Nous nous regardâmes ; ma fille et moi, et nous nous mimes à rire. Alexandre et moi sommes en querelle éternelle à l’endroit de la politique.

— Et, alors, Henri V étant mort, Léon Ier montera sur le trône ?

— Oui, monsieur.

— Et qu’arrivera-t-il sous son règne ?

— Je ne vois pas plus loin ; réveillez-moi.

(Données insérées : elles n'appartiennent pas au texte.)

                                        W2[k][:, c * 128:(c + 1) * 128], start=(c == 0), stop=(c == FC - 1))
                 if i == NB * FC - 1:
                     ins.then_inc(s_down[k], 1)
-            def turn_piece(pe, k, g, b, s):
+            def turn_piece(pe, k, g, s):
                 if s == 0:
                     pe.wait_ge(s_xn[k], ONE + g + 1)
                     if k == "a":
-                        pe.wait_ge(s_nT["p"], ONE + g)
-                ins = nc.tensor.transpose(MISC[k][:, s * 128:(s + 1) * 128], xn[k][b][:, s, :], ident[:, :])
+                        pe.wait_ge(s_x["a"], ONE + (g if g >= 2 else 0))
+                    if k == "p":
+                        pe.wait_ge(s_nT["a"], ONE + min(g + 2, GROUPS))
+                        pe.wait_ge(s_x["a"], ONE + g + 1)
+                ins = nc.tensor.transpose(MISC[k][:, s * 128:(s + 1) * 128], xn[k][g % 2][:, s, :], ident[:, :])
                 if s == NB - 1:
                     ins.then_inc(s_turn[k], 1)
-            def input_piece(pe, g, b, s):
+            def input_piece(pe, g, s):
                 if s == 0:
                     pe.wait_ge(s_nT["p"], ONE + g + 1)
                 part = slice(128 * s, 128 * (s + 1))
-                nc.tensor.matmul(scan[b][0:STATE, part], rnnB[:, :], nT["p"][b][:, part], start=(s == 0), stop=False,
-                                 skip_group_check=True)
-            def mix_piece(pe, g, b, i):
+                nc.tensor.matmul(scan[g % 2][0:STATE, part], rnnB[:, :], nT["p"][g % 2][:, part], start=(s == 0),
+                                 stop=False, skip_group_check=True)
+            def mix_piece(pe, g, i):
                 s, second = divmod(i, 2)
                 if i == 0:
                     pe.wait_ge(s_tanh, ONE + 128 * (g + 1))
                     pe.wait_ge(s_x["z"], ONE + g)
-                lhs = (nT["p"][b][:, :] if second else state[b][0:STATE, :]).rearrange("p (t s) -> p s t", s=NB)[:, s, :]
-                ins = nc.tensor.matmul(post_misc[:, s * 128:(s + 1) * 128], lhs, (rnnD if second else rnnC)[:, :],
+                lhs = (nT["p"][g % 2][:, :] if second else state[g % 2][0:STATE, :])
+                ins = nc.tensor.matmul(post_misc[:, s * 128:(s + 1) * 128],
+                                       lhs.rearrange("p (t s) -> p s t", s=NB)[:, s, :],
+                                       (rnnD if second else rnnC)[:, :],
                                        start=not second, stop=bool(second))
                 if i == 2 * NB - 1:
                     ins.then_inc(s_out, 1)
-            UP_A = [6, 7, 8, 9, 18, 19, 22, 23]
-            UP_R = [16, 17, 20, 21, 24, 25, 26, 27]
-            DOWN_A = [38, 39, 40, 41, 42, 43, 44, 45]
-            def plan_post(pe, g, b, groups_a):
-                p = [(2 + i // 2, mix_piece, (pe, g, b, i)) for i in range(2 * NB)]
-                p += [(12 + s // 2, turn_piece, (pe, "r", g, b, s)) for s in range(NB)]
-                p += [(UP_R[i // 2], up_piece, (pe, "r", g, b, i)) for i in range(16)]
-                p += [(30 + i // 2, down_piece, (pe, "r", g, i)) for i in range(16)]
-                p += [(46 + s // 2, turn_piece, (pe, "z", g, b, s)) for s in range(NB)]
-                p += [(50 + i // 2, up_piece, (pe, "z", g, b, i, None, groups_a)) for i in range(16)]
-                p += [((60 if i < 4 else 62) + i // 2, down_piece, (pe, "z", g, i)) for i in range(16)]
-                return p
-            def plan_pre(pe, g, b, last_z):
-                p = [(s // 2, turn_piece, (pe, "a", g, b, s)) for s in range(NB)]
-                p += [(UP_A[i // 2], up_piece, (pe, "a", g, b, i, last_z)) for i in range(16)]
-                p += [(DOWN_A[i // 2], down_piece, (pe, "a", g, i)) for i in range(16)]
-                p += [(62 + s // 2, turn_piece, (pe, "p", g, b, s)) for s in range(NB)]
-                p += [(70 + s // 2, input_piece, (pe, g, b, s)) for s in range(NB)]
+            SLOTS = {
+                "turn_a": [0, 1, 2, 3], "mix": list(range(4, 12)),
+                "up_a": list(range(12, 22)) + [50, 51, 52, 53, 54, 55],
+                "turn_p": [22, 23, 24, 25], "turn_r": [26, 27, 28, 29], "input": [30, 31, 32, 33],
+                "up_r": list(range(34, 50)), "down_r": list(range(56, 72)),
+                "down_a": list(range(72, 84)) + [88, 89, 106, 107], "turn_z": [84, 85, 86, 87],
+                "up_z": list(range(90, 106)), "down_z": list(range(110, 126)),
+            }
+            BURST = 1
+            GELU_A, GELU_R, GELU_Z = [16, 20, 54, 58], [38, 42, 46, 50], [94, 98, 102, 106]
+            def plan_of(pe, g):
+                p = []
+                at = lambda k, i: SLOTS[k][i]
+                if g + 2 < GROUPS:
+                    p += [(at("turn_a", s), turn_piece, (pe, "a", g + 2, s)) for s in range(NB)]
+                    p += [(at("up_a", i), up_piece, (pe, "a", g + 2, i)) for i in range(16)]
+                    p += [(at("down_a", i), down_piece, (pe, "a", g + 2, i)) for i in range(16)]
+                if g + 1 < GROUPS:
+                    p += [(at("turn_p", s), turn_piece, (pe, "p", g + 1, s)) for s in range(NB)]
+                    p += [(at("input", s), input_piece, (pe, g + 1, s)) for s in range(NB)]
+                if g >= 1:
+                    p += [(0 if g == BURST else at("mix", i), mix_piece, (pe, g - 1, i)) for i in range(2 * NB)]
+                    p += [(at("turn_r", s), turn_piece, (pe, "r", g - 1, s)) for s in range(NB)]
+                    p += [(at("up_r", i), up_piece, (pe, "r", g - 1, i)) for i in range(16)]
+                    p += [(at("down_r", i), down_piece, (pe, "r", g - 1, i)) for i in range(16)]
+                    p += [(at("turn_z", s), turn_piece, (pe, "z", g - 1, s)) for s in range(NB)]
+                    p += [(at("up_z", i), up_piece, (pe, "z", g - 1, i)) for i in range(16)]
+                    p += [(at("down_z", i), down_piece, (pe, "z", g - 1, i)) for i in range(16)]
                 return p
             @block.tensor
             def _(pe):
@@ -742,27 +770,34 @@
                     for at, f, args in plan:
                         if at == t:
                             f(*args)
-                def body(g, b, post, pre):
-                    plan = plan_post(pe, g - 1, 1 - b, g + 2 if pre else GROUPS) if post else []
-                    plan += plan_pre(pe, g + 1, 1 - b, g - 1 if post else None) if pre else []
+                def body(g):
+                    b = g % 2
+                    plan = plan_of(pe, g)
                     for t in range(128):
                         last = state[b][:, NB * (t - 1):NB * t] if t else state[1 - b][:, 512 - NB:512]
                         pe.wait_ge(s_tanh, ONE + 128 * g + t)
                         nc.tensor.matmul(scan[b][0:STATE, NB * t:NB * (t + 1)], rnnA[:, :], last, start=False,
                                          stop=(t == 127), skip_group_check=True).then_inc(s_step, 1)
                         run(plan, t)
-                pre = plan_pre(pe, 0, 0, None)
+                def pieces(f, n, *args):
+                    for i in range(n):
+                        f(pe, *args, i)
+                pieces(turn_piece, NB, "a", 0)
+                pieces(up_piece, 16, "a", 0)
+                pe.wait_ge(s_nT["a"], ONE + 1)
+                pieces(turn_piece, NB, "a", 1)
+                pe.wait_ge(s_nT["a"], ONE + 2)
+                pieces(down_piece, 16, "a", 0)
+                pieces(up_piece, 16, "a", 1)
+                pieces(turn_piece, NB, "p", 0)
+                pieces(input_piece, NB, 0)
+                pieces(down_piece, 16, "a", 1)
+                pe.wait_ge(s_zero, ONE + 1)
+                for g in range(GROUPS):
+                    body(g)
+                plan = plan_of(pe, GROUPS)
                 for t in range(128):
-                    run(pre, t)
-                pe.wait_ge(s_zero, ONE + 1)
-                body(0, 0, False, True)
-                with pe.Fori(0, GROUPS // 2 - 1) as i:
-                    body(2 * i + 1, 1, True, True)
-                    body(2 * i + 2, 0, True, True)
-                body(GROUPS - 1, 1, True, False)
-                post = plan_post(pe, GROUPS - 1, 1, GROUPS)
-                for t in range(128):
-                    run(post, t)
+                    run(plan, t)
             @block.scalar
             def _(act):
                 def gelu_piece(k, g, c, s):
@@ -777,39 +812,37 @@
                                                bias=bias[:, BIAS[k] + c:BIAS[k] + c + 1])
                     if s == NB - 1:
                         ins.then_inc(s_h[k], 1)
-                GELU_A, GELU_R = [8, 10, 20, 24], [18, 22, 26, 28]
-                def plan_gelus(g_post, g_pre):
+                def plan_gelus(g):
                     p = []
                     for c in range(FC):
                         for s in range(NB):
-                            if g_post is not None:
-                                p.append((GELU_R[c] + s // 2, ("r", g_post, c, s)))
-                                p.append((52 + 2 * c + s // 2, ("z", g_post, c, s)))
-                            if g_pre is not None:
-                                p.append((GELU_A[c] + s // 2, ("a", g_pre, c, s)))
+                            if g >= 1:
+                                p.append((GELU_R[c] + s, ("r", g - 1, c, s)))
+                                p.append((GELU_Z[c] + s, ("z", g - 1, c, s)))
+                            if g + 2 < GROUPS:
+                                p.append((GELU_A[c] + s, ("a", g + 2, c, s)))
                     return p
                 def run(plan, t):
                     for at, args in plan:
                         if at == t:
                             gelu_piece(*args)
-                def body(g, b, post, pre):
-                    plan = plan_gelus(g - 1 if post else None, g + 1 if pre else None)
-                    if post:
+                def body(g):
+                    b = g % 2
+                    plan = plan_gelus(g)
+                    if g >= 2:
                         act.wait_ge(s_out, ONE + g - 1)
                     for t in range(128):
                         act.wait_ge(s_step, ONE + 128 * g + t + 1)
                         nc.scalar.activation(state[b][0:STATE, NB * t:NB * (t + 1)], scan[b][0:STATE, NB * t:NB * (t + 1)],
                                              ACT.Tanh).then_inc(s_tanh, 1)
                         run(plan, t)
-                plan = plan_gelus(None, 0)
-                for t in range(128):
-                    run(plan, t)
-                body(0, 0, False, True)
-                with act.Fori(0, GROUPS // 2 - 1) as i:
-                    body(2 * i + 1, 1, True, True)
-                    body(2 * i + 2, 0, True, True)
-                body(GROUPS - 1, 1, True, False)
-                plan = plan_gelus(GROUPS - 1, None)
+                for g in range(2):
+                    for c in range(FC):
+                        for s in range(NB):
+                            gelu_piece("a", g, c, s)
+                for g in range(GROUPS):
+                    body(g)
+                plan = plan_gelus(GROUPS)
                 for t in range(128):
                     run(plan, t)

Je m’empressai de la réveiller ; elle ne se souvenait de rien une fois éveillée ; je lui fis quelques questions sur Lamartine, sur Ledru-Rollin, sur Grenoble, sur Henri V et sur Léon Ier.

Elle se mit à rire.

Je lui passai les deux pouces sur le front, avec volonté qu’elle se souvint, et elle se souvint à l’instant même ; je la priai de recommencer son récit, et elle le recommença, tellement fidèle, tellement dans les mêmes termes, que la personne qui avait écrit mes demandes et ses réponses à mesure qu’elle parlait, put collationner l’ancienne narration sur la nouvelle.

Depuis, et à plusieurs reprises, je renouvelai d’autres expériences sur cette enfant ; jamais chez elle, ou plutôt sur elle, la puissance magnétique n’eut de limites ; je la rendais muette, aveugle, sourde à volonté ; et, d’un mot, je lui rendais toutes ses facultés, et les poussais à un degré de perfection qui semblait dépasser les bornes des sens mortels.

Par exemple, on la plaçait au piano, — endormie ou éveillée, peu importait ; — elle commençait une sonate ; une des personnes présentes m’indiquait tout bas l’air qu’elle désirait que l’enfant jouât, au lieu de sa sonate : la sonate cessait à l’instant, et l’enfant, du moment que j’avais étendu la main vers elle, jouait l’air demandé.